Шрифт:
Закладка:
И вот, послушай!..
Константин Георгиевич заметно устал.
— Мне кажется, — упавшим голосом заключил он, — что я, как художник, заслужил право сказать о себе нечто подобное тому, что думал Бернар.
Я не сразу понял, какое отношение имеет все это к впечатлениям от поездки по югу Франции.
Паустовский затих и, прищурившись, чему-то улыбался, а может быть, так только казалось. (У него было такое выражение доброй задумчивости, когда морщинки привычно-ласково сбегаются к уголкам глаз.)
Возможно, ему снова мерещились человеческие голоса и удар волны о камень в небольшой пестрой, рыбацкой гавани, забитой лодками и баркасами до отказа. Слегка покачиваются мачты, а над мачтами шхун возносятся циклопические стены и башни, построенные римлянами или крестоносцами. Отсюда уходили крестоносцы в походы на Восток…
Не сразу все стало понятно.
Но теперь мне понятен смысл иносказания, и мне хочется, чтобы это поняли и другие, чтобы все мы, люди, благодарные Паустовскому за его талант, за его доброту и искренность, за смелость самых трудных открытий и откровений, благодарные за постоянство его усилий, направленных к тому, «чтобы все было хорошо», хорошо понимали его, понимали бы совершенно.
Мне кажется, этому поможет еще одно признание:
— Легко ли? Боюсь, что и этим богатством владеть трудно, не разберешься и в нем… Нет, так не прожить, — усомнился я.
И Константин Георгиевич ответил:
— Не страшно! Непременно жить так, как жил Бернар. Всегда надо слышать звон той цепи, которая помогает нам и в поэзии, и в жизни. Но до сих пор, прислушиваясь, я писал о том, как я жил, теперь буду думать о том, как я хотел бы жить.
Вот о чем говорили мы с глазу на глаз.
СВИДАНИЕ
Говорят, что поэзия — это чувство наших утрат, утрат и возвращений.

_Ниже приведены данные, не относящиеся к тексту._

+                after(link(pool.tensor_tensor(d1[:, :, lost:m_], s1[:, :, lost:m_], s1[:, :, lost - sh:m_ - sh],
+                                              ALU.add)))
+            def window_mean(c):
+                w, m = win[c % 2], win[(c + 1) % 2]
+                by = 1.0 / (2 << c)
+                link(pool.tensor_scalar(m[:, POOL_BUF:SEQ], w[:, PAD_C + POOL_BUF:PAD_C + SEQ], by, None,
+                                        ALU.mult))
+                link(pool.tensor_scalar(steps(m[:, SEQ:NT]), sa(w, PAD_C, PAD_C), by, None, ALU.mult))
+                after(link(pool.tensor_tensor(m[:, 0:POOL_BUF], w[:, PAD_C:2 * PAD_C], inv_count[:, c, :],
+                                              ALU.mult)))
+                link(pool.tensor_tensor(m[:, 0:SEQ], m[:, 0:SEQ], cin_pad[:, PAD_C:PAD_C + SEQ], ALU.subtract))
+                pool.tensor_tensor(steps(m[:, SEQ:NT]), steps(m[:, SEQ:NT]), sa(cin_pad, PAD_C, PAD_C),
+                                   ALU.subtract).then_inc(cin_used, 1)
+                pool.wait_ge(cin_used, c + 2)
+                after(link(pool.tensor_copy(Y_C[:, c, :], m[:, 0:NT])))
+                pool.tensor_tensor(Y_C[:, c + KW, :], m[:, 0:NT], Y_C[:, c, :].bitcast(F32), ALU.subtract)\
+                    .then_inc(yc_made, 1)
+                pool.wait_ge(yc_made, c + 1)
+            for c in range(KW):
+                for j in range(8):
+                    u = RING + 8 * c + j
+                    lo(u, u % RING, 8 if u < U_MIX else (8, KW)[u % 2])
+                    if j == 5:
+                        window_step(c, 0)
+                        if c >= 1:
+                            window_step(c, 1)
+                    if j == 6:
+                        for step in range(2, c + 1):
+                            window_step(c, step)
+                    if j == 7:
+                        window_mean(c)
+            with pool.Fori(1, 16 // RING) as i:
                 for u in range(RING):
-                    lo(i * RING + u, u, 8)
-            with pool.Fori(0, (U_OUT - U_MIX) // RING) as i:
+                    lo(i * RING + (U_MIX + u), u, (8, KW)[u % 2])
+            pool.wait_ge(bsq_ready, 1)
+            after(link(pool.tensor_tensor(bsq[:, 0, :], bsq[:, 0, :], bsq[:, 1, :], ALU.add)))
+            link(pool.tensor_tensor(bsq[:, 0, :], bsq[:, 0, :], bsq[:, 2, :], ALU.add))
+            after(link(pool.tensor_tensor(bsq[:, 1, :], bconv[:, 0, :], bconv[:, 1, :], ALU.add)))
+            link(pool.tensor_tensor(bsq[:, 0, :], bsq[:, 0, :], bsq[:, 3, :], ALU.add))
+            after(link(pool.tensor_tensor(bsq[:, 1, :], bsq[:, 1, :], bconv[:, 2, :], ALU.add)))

В девятнадцать лет, однако, предвидеть не умеешь. Между двумя свиданиями с Катюшей я успел разболтать все, а когда понял, какое зло учинено, уже ничего нельзя было поправить.
До последнего дня Митька Шухман продолжал доставлять мне сведения о ценах на номера в «Аполло», «Британии», «Большой Московской». Он докучал мне своими наставлениями и за все это требовал лишь одного — такой же цинической откровенности.
Мне неприятна была участливость моего друга, но от того, что случилось, я терял голову и понимал только одно: не обойтись мне без чужой помощи.
— Отвечай толком — как она сказала? — приставал ко мне Митька.
— Ну, что сказала? Сказала, что согласна.
— Согласна — придет вообще или согласна — пойдет в гостиницу?
— Не знаю, — отвечал я.
Об этом я действительно не думал.
— Был тюфяком, остался тюфяком. С тебя и какой-нибудь шмары довольно, а не то что Стрешневой. Где обхождение? Мурло — да и только!
Я понимал, что он прав. Я и без Митькиного зубоскальства удивлялся тому, что произошло. Как случилось это между нами? Почему счастливцем оказался именно я, а не кто-нибудь другой — хотя бы тот же Митька Шухман, прославленный хавбек и яхтсмен, имеющий шестнадцать жетонов, заграничные галстуки, идеальный лакированный пробор?..
Роман с Катюшей Стрешневой быстро развивался и теперь вступал в решающую фазу. Не могла дольше продолжаться эта неопределенность с ее судорожными паузами в речах и в движениях, с унизительностью недомолвок, с головокружением от ее, Катюшиной, близости, с бессонницей по ночам. Дальше так продолжаться не должно. Нет, конечно.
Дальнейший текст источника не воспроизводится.